As for the issue of ‘adequate’ education?
Come on? How many children and young people in their schools aren’t receiving that? How many of them will leave school and be unable to get a job? And yes, some will leave school without being able to read. The difference between those young people and @PanKwake… She still learns without reading. And just as importantly or more so, her self-esteem is intact. Most dyslexic children loss all interest in schools or learning before secondary. And many will struggle with lifelong mental health issues from the trauma of schools.
And if you use the standards in the United Nations Convention on the Rights of the Child:
Article 29 (goals of education)
UN-CRC
Education must develop every child’s personality, talents and abilities to the full. It must encourage the child’s respect for human rights, as well as respect for their parents, their own and other cultures, and the environment
Then few schools (none?) and many home educators fail miserably to meet this ideal standard. (Heck, our @HomeCrazzyHome probably does too. Though we try.)
So, for me, the additional resources necessary to increase the regulation and monitoring of home educators would be much better spent providing an ‘adequate’ education for those in schools.
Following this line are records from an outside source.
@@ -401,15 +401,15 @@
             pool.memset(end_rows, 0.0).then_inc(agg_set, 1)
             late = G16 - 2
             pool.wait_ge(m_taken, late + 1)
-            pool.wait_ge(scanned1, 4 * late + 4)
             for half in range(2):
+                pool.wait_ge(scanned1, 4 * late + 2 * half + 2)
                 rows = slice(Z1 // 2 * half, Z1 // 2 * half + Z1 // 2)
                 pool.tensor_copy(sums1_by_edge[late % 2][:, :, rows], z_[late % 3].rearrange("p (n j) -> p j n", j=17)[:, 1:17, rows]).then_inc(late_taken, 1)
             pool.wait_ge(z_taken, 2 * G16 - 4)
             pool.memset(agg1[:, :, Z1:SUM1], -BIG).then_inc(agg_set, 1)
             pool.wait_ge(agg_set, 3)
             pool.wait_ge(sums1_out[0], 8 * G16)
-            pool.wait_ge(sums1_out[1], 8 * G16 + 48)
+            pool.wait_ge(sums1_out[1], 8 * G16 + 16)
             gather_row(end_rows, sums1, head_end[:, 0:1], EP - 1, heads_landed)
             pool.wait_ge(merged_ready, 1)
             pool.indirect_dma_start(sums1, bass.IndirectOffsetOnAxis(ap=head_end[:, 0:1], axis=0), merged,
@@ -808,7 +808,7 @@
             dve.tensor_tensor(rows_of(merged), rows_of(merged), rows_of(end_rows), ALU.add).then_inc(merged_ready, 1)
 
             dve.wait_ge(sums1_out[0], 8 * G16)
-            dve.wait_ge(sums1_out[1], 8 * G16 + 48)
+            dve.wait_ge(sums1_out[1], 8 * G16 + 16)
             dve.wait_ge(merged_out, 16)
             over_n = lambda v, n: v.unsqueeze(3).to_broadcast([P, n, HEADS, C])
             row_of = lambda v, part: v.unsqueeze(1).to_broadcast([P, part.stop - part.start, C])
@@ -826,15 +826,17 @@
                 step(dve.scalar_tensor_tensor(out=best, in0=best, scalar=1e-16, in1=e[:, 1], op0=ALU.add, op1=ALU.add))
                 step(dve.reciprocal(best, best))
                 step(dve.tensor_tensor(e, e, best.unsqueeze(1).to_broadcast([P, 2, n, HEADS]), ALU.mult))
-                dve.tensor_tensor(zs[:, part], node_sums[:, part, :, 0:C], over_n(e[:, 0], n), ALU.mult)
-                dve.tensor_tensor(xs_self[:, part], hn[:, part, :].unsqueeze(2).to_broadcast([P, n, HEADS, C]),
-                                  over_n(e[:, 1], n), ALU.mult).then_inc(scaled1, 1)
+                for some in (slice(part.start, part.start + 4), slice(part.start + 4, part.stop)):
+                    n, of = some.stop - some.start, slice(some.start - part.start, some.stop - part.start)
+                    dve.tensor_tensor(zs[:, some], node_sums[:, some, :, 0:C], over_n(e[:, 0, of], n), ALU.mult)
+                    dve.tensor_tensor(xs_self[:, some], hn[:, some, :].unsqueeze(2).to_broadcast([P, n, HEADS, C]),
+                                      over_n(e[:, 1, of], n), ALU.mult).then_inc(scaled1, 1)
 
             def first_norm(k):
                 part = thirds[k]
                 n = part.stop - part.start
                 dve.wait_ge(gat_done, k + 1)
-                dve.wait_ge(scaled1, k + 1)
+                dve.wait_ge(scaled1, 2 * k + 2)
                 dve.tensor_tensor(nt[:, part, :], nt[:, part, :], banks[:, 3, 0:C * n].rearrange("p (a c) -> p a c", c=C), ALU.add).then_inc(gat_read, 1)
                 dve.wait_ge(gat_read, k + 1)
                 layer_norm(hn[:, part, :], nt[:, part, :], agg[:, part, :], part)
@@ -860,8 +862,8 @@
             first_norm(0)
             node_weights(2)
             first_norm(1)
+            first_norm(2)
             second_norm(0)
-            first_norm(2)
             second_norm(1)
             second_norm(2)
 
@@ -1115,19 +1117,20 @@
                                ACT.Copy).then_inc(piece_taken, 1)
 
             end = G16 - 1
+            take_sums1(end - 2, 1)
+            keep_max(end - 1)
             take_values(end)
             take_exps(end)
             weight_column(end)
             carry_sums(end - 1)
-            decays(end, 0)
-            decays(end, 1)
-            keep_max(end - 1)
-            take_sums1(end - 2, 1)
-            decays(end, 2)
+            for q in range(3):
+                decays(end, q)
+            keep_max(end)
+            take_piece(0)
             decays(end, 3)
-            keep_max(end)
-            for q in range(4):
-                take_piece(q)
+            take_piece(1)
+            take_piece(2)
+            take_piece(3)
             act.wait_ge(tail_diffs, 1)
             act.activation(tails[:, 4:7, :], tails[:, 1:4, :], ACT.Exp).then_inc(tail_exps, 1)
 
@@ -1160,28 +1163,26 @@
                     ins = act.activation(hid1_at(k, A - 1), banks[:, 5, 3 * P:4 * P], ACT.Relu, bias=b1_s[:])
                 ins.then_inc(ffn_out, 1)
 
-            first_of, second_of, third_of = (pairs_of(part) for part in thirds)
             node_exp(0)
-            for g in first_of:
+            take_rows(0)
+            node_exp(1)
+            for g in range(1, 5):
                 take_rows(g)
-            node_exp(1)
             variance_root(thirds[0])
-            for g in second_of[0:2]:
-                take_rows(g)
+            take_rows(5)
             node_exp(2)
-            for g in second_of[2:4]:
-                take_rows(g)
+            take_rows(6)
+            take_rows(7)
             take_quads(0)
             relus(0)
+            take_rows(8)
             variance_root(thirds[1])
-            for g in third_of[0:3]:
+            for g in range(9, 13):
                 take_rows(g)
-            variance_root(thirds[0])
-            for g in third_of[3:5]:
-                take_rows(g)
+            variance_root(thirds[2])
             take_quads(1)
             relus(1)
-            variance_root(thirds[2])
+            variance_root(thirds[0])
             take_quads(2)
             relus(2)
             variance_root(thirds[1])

But the real issue with additional regulations and monitoring is that its ultimate aim is to control how children are educating even those not in schools. They seek to define what education itself is specifically and how you go about it.
This is especially alarming in terms of self-directed learning and for the #neurodivergent.
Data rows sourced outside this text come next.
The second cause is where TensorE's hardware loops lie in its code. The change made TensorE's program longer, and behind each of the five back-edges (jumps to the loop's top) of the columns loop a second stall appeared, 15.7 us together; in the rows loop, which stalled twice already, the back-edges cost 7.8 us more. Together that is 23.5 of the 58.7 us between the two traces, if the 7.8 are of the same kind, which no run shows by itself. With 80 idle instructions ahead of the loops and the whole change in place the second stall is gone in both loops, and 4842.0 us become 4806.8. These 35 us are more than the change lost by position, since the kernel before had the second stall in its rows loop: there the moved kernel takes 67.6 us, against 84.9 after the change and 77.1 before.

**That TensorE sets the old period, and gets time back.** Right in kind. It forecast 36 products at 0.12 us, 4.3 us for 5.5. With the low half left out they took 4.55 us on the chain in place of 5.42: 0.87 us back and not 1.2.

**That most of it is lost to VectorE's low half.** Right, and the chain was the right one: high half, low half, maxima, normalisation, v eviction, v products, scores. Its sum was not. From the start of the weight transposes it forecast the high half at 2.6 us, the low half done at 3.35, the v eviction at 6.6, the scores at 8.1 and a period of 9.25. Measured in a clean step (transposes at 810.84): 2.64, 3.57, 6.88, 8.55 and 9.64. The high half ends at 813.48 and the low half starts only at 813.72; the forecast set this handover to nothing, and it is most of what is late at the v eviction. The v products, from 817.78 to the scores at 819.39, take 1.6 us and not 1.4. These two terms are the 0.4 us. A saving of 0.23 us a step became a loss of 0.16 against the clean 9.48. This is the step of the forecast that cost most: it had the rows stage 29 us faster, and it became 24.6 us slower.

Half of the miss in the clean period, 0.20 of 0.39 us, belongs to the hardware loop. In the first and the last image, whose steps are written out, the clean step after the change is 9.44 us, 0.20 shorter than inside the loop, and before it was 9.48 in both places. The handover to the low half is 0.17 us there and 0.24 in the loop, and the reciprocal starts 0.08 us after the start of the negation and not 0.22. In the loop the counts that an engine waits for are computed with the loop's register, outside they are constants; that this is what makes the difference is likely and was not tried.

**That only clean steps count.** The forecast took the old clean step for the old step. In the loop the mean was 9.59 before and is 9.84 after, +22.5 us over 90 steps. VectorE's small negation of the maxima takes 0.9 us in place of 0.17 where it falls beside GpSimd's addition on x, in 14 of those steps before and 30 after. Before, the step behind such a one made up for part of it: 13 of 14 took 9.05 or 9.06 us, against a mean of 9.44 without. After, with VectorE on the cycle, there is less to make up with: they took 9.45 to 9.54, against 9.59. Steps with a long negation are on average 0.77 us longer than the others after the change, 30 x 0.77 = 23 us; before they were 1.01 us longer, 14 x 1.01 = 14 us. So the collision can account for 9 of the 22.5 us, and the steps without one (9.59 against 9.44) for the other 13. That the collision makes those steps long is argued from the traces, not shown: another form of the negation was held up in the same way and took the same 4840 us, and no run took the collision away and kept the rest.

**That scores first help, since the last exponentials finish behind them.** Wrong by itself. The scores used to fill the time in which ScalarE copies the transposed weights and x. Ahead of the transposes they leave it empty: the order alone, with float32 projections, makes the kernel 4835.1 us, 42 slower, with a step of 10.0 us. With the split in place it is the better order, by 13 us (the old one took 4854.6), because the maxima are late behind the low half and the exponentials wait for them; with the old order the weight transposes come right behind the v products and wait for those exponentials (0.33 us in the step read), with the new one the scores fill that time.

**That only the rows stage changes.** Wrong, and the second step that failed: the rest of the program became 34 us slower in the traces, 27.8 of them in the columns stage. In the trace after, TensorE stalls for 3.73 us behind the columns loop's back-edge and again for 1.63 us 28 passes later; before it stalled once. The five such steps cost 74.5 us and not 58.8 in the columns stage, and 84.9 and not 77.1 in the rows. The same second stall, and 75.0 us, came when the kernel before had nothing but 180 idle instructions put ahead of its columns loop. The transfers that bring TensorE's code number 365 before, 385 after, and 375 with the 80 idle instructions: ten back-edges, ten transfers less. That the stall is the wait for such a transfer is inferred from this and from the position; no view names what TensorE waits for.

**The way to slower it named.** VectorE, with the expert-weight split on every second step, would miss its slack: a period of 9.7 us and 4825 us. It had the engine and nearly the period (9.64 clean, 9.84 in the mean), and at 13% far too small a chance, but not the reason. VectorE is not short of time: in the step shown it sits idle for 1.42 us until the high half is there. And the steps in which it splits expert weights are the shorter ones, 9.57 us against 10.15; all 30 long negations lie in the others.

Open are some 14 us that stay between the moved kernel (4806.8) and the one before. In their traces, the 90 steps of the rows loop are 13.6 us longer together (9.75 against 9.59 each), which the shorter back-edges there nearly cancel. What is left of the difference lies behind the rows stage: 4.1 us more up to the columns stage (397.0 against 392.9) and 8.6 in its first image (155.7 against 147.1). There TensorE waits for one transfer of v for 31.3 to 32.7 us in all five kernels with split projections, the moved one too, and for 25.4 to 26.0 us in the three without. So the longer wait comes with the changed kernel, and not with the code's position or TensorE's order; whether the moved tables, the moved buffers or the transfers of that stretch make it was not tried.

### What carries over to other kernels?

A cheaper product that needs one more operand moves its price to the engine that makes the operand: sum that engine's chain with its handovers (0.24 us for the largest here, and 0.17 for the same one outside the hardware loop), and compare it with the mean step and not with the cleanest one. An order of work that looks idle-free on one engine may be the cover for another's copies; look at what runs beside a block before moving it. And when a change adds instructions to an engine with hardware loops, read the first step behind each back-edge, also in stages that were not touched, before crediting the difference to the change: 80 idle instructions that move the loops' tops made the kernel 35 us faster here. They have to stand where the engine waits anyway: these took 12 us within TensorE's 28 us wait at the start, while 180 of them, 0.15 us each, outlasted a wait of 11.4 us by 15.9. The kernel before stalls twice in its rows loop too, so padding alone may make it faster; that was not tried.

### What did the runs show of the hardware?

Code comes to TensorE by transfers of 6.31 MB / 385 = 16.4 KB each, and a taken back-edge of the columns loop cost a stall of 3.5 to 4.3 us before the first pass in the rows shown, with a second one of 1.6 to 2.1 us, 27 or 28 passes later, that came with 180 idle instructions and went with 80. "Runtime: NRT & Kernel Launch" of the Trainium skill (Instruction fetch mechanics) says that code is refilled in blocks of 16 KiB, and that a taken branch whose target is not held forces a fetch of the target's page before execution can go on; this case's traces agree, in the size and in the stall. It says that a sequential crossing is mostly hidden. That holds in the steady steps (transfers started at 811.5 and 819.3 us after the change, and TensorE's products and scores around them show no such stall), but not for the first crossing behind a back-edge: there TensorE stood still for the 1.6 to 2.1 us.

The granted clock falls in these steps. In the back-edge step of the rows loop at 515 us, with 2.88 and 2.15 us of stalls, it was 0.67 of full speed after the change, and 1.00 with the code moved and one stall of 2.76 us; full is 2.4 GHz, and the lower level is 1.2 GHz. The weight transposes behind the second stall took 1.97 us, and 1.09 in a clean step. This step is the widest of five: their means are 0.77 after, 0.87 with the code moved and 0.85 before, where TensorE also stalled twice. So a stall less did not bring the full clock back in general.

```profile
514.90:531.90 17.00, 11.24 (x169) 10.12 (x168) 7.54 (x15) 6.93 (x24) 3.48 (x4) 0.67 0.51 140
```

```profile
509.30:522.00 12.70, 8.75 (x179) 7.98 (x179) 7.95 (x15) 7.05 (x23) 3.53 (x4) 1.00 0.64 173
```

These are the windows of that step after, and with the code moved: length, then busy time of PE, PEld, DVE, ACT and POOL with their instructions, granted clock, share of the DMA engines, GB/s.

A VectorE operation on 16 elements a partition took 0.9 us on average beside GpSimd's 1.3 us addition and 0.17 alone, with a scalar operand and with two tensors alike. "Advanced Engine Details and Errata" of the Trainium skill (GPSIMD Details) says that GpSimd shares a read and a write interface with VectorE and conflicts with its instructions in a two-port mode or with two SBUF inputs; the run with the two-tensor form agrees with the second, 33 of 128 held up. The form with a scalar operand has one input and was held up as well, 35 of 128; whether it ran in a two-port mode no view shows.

SDL and unschooling will be the first target of these new regulations. In fact, the last one in the Senedd, specifically sought to mandate two hours of structured maths and English per day.
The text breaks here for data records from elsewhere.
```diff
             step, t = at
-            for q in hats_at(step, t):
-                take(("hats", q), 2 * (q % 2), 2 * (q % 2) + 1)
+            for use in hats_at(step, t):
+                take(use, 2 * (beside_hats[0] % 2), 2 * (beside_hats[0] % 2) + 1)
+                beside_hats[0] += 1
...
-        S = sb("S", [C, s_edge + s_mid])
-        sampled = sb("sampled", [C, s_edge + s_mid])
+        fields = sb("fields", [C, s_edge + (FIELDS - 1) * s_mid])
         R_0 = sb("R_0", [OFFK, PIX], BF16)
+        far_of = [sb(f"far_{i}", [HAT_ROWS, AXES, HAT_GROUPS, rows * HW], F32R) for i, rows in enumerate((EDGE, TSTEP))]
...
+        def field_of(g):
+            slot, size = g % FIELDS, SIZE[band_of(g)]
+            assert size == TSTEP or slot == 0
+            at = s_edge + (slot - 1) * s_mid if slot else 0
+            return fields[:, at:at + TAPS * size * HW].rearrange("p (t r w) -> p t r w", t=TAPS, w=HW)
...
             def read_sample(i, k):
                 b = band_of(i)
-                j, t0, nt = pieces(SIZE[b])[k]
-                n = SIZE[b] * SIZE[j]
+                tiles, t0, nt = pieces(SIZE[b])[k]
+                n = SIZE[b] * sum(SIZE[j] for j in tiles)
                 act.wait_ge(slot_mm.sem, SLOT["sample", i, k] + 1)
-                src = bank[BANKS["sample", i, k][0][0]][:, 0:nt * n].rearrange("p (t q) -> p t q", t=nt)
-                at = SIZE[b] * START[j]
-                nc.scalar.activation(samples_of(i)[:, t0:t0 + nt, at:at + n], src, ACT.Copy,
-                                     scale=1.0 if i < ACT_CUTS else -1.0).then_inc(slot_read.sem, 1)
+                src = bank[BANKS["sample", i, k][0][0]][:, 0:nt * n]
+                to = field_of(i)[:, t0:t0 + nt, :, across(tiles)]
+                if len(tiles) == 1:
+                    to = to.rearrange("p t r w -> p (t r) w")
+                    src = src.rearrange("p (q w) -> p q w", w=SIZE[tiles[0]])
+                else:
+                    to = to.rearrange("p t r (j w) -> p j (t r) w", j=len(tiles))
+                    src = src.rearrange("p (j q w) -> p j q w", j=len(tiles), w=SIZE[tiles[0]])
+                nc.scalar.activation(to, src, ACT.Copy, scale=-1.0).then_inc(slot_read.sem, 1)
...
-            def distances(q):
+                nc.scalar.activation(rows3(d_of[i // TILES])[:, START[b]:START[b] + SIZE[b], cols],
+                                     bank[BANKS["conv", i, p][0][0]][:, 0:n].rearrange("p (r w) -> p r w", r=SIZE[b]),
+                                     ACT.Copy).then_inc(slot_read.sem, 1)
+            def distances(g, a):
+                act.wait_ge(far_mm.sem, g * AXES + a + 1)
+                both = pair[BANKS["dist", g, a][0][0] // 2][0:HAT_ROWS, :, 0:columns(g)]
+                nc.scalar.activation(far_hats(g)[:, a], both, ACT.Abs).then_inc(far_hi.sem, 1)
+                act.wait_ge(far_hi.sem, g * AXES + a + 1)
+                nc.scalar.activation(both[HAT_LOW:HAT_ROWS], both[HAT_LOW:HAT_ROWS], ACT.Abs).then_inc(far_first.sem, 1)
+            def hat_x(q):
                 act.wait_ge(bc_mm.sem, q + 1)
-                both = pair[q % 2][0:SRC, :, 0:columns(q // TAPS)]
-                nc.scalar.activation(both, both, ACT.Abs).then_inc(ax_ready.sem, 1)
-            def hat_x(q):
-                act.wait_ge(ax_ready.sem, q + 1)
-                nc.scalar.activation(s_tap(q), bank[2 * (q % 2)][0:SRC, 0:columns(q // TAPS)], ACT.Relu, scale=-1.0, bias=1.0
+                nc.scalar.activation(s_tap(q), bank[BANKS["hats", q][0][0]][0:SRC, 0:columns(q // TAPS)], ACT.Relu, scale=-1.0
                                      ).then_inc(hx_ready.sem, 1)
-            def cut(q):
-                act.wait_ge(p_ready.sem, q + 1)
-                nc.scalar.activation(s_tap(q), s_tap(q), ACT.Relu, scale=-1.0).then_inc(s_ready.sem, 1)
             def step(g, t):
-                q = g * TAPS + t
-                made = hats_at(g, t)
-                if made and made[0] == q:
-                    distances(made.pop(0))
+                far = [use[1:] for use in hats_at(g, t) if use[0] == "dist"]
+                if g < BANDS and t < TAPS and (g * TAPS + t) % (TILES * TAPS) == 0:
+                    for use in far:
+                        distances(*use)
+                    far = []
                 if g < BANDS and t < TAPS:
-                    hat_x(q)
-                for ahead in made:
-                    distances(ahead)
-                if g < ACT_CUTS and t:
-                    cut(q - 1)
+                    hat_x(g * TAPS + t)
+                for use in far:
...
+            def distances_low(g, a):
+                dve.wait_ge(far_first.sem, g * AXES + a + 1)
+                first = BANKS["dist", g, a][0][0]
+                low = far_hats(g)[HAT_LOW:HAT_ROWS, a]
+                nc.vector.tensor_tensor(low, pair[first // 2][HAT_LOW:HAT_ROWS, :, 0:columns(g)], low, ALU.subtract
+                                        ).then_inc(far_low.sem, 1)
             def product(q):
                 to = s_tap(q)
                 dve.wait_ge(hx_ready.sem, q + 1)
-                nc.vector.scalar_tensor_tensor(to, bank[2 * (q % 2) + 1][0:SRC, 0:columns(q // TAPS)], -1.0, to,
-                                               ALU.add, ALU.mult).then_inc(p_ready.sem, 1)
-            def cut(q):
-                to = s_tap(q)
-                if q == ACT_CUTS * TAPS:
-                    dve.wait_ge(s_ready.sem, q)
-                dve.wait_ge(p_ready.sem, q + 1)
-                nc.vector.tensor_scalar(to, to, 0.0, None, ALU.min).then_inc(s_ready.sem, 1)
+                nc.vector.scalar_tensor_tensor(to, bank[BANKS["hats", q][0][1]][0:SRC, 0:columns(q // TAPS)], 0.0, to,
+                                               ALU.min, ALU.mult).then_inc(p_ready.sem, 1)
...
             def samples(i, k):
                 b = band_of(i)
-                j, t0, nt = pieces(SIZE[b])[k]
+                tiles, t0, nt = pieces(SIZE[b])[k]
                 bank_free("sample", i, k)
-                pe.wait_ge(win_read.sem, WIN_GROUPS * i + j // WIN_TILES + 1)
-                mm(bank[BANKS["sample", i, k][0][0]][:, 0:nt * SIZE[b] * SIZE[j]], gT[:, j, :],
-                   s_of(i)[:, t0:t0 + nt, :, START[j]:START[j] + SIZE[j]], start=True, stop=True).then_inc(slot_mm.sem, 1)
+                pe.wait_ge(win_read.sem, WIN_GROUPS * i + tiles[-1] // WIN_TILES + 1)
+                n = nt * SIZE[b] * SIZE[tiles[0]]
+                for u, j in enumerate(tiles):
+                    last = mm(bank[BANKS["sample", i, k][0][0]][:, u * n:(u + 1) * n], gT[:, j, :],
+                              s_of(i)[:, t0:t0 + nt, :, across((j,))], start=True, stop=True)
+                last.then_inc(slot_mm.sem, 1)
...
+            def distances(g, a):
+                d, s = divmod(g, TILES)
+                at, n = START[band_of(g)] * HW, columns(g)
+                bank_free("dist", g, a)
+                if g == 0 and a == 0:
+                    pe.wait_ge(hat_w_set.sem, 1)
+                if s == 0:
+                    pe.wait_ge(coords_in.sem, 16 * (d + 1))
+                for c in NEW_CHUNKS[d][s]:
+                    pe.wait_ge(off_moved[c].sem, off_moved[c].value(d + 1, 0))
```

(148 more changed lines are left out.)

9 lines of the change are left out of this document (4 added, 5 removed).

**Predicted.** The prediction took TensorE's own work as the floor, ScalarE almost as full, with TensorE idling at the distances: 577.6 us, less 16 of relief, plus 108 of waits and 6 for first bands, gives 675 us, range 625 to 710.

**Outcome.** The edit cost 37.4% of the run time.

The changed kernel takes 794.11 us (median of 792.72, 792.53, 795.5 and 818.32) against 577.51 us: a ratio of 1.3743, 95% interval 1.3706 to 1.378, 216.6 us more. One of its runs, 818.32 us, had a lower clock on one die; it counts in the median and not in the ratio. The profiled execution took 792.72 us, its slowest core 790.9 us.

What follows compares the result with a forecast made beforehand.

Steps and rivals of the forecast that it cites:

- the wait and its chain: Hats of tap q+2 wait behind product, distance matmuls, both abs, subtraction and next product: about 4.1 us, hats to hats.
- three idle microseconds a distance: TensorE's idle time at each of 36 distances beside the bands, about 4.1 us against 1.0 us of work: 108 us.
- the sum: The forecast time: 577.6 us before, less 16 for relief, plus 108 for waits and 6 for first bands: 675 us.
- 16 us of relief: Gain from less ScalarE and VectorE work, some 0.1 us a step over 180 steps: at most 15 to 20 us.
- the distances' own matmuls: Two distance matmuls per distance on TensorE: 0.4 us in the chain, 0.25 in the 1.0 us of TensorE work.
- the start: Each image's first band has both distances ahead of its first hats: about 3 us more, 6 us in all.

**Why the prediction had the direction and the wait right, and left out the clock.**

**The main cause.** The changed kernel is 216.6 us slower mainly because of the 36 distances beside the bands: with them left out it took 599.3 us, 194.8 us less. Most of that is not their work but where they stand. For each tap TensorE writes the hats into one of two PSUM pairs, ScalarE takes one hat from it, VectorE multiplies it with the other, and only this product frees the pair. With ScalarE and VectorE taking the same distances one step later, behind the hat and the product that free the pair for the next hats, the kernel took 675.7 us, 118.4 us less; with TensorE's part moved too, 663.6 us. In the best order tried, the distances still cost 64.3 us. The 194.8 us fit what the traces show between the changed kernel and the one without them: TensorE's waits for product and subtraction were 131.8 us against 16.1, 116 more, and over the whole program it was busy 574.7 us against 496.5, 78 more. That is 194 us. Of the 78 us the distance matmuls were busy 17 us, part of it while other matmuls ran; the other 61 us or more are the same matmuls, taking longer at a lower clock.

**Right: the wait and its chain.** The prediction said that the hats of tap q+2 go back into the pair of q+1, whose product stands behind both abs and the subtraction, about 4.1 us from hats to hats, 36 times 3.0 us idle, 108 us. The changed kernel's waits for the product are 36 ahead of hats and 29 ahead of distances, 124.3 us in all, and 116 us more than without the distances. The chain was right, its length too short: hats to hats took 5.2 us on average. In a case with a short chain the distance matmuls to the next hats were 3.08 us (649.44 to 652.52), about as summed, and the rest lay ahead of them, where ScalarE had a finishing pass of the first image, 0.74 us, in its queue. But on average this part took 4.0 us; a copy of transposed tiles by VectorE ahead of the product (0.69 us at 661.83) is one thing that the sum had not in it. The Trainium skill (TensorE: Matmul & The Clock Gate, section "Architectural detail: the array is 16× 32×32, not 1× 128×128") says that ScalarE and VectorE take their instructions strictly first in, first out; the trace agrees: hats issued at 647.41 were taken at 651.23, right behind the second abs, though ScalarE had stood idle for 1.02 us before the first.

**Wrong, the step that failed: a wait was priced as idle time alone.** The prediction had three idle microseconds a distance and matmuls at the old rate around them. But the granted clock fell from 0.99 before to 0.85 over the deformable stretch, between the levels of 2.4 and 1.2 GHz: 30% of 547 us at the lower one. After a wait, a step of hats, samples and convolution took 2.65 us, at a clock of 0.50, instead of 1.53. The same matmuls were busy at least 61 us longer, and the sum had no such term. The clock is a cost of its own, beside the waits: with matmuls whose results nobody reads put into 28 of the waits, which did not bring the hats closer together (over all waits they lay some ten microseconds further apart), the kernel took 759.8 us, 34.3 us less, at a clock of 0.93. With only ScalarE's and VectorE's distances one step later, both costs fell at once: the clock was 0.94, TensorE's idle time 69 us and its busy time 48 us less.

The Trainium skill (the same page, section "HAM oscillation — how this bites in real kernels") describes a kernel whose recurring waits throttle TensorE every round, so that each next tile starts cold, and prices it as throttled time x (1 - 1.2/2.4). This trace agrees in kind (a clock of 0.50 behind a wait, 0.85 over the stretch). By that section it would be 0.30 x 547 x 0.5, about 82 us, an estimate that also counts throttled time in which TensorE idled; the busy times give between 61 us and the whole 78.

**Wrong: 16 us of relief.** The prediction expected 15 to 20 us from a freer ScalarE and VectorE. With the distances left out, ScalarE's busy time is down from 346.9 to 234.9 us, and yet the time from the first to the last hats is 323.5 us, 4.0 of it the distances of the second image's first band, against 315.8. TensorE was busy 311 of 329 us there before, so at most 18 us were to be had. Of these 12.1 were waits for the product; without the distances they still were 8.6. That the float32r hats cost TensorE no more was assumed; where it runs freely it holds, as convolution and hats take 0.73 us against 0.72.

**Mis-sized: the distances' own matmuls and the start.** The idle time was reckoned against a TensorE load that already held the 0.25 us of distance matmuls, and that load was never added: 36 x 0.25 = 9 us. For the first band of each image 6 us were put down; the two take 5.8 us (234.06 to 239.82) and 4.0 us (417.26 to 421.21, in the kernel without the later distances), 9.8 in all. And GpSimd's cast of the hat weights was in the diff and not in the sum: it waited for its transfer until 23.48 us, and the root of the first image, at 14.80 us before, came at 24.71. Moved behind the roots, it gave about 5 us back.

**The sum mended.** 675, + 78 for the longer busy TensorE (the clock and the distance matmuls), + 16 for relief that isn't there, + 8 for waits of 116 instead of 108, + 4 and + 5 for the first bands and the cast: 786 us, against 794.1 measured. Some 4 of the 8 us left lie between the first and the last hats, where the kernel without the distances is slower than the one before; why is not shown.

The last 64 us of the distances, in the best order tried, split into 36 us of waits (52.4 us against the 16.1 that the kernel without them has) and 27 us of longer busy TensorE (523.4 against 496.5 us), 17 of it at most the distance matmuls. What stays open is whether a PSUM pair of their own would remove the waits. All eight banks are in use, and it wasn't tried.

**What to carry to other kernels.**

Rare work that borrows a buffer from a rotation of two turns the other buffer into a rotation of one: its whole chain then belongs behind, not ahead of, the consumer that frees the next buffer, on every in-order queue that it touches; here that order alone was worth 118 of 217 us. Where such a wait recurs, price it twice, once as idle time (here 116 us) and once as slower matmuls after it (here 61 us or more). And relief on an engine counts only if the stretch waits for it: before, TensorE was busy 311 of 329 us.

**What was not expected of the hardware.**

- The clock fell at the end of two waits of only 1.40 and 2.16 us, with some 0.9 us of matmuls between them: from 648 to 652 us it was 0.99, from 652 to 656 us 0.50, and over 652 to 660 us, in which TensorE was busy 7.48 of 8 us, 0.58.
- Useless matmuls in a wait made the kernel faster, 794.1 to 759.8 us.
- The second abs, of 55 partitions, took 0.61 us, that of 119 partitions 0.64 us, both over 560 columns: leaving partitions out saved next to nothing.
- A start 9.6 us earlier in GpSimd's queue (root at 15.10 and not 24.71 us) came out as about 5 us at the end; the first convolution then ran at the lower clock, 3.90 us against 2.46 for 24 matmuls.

Imagine how that would feel for someone like @PanKwake? Being ‘forced’ to sit down and fill in worksheets or do work online to ‘prove’ we were fulfilling our obligations to give her an ‘adequate education.’ She would come to suffer the same self-esteem and mental health issues as most of the dyslexic children in their schools. And she would quickly lose her passion for learning. We would be unable to protect her either.
Yes, home educators do practice self-directed learning in some places with stricter regulations. But the amount of time, effort, and stretching the truth those families are forced to undertake is time better spent in enriching exploration activities.
The truth is found in Article 29 of UN-CRC, the goal of education should be to develop every child’s personality, talents, and abilities to the full. But that is something schools as we know them are not capable of doing.
Their one-size-fits-all definition of education does not work for many of the children in their schools. Why should they impose those failing standards or systems on home educators trying to do better for their children…and bearing the full burden of doing so in terms of time, money, and mental/emotional stress?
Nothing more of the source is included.